I was fully aware of this problem with single-radio nodes, and that's why I was trying to build cheap two-radio nodes using mr3220 + usb dongles.
Also, if you use two-radio nodes, they may interfere with each other if the antennas are near to each other. There are quite a few ppl who can confirm this, e.g. check this:
Ah! you hit the nail right in the head! I walked around the battlemesh wiki a couple of weeks ago, interested into past events results, but only came across an rsync daemon serving a tree with videos, photos and results, mostly in raw data form, collected during the last (before athens) WBM edition.

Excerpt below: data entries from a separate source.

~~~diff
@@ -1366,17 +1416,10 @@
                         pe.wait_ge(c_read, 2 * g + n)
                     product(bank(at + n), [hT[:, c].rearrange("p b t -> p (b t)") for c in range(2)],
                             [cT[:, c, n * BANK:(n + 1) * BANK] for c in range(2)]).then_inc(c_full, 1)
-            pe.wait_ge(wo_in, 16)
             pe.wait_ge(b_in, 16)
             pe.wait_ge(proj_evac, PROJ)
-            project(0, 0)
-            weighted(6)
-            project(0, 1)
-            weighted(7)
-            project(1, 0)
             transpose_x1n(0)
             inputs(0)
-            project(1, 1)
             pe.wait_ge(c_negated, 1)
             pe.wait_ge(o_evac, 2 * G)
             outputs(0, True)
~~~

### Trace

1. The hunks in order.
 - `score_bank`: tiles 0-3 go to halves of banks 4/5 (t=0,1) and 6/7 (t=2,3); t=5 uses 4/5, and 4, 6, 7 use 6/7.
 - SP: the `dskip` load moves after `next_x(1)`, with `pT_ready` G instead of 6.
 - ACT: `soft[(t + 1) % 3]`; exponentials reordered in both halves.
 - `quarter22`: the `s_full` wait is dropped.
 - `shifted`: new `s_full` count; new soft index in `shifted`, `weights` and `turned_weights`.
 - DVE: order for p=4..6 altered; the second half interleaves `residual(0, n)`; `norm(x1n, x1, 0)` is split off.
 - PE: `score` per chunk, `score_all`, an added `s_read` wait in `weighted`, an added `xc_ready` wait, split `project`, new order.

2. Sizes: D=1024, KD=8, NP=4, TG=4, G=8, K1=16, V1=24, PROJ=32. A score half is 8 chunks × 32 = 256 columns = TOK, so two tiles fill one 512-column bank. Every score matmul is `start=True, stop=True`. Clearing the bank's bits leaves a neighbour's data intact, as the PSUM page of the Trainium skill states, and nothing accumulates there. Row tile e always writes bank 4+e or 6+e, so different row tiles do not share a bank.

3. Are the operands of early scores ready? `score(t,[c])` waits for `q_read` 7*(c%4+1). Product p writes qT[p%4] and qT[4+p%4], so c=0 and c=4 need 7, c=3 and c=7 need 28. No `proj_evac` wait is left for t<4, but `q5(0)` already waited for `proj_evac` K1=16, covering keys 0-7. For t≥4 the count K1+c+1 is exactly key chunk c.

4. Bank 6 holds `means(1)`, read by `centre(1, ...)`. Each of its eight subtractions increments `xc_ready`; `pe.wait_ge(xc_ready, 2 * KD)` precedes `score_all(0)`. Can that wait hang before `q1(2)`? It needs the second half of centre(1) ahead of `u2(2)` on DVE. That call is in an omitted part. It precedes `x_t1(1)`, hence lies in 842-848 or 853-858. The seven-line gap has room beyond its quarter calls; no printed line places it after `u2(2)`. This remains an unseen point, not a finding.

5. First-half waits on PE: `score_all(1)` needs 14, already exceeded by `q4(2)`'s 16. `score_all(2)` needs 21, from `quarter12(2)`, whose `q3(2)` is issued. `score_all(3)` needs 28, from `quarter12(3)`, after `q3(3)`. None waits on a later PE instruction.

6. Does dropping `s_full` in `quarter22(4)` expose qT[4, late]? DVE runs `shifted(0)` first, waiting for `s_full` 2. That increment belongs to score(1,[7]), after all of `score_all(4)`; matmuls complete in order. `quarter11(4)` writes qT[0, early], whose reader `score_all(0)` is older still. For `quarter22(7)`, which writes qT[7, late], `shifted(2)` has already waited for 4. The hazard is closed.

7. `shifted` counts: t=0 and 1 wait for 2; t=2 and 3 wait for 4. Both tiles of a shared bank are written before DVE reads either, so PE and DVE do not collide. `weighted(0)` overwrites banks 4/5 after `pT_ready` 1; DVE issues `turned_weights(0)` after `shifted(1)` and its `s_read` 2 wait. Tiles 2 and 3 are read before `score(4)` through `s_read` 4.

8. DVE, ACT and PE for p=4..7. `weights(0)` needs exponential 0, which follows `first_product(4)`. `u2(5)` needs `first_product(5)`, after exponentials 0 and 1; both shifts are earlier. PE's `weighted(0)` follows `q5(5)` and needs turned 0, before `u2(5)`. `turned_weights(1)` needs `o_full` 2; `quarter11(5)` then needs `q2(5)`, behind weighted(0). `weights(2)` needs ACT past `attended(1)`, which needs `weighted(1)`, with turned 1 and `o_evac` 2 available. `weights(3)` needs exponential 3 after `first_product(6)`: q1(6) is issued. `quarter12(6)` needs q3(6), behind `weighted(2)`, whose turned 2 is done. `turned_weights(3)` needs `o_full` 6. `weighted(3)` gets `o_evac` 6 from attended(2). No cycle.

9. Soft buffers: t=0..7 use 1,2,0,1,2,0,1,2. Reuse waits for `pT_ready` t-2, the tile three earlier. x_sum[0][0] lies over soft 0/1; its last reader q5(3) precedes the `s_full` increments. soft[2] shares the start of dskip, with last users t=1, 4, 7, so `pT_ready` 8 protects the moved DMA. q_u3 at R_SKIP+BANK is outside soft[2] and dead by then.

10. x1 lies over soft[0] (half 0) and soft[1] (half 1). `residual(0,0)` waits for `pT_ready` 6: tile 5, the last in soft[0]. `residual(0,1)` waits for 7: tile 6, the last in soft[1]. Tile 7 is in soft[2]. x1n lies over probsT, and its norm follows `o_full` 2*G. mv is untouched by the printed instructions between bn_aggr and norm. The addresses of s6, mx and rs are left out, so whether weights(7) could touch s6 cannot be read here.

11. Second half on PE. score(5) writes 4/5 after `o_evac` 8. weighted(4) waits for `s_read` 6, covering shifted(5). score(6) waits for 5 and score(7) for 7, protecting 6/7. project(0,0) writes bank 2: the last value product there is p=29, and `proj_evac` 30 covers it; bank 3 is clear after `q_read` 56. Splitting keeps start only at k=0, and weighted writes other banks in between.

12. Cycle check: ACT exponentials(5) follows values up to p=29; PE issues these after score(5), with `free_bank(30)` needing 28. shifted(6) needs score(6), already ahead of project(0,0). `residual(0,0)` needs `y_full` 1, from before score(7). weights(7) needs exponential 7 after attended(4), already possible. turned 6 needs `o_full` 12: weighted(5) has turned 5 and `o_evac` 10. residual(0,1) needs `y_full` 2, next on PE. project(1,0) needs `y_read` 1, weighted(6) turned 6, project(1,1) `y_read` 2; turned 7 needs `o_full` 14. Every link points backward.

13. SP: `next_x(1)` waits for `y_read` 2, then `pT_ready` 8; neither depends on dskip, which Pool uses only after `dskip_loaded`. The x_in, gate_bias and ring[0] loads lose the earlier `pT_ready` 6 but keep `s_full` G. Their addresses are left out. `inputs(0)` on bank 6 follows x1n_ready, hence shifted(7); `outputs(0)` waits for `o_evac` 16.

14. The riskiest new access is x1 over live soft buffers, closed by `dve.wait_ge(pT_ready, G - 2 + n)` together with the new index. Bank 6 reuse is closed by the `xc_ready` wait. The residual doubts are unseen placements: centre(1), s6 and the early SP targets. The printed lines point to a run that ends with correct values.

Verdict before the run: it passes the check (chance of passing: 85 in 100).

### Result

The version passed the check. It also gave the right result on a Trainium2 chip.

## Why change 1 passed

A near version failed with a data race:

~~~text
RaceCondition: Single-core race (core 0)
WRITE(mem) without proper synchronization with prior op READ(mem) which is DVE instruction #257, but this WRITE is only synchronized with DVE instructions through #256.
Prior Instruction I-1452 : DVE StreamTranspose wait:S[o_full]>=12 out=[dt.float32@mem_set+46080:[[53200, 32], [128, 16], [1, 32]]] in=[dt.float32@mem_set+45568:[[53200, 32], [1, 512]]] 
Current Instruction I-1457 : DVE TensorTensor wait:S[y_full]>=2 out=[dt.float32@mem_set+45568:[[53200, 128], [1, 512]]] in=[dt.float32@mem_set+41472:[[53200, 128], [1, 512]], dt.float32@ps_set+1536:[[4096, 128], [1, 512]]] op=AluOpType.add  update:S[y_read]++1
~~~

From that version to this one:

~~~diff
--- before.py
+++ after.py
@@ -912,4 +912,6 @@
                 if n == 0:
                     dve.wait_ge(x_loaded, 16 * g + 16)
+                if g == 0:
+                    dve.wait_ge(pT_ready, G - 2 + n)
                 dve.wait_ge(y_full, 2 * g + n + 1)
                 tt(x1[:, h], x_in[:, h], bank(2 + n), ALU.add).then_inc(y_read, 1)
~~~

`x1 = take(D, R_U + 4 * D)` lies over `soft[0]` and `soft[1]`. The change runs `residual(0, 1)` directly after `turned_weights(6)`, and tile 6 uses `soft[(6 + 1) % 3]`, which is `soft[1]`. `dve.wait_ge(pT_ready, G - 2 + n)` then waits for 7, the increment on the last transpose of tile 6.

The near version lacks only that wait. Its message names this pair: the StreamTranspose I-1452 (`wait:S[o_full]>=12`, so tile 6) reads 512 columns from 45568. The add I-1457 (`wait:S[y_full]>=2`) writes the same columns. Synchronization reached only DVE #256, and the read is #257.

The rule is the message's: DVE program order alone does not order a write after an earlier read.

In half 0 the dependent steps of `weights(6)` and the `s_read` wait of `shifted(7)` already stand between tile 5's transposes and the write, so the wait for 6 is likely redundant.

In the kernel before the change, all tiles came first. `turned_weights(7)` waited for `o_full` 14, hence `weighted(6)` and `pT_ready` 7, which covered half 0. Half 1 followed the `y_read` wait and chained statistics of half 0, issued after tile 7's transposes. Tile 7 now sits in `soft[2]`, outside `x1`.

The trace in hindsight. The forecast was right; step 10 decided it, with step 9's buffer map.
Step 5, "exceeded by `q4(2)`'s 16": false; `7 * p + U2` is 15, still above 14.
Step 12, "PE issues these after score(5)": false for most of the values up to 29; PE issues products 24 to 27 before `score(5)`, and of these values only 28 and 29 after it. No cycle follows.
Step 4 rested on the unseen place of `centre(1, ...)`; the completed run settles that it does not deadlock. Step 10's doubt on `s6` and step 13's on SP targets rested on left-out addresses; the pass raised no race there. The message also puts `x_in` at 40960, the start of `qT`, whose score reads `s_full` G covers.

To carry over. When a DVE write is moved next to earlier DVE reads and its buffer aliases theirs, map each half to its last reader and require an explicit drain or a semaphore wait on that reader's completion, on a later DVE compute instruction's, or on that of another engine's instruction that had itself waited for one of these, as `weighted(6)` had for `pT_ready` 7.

I think i was a bit short-sighted, since the Wbm2009v2 link (and the rest of that wbm wiki) was a wonderful read!
I did a couple of tests, and indeed increasing the distance between the dongle and the router makes the whole difference.
I googled more on the subject and found a paper with thorough testing results http://edoc.hu-berlin.de/oa/conferences/reSNAVwf8bA/PDF/28TjAjjEtU7ts.pdf
and even finer-grained testing here http://userver.ftw.at/~valerio/files/wons.pdf
None of them use 802.11n equipment, so i set out to make my own experiment. In my case, i needed about 1.5 meter between omni antennas to achieve full throughput, placing both omni antennas perpendicular to the ground and on the same plane. On the other hand, if i place them one over the other (that is, align their vertical axis, while holding them at different altitudes) a distance as little as 20cm was enough to overcome interference. (Sounds reasonable given the omnis gain spatial pattern)
I was able to get 20mbps from A to C (and viceversa), hopping on B. [A ch=11] -- [ ch=11 B(2 radio) ch=1] -- [ch=1 C] This was done using either BATMAN or static routing, giving almost equal results (~1mbps less using batman)
If i put the two radios in B really close to each other (<5 cm) throughput fell down to 8 mbps. It's a relief it was such a simple issue!
Thanks a lot Simon and Marek for getting me into the right path,
So far we haven't heard of anyone implementing OpenWRT+batman-adv on mr3220+usb to build two-radio-nodes mesh network, which means we're mostly in a "solo adventure" so your help and attention was even more appreciated!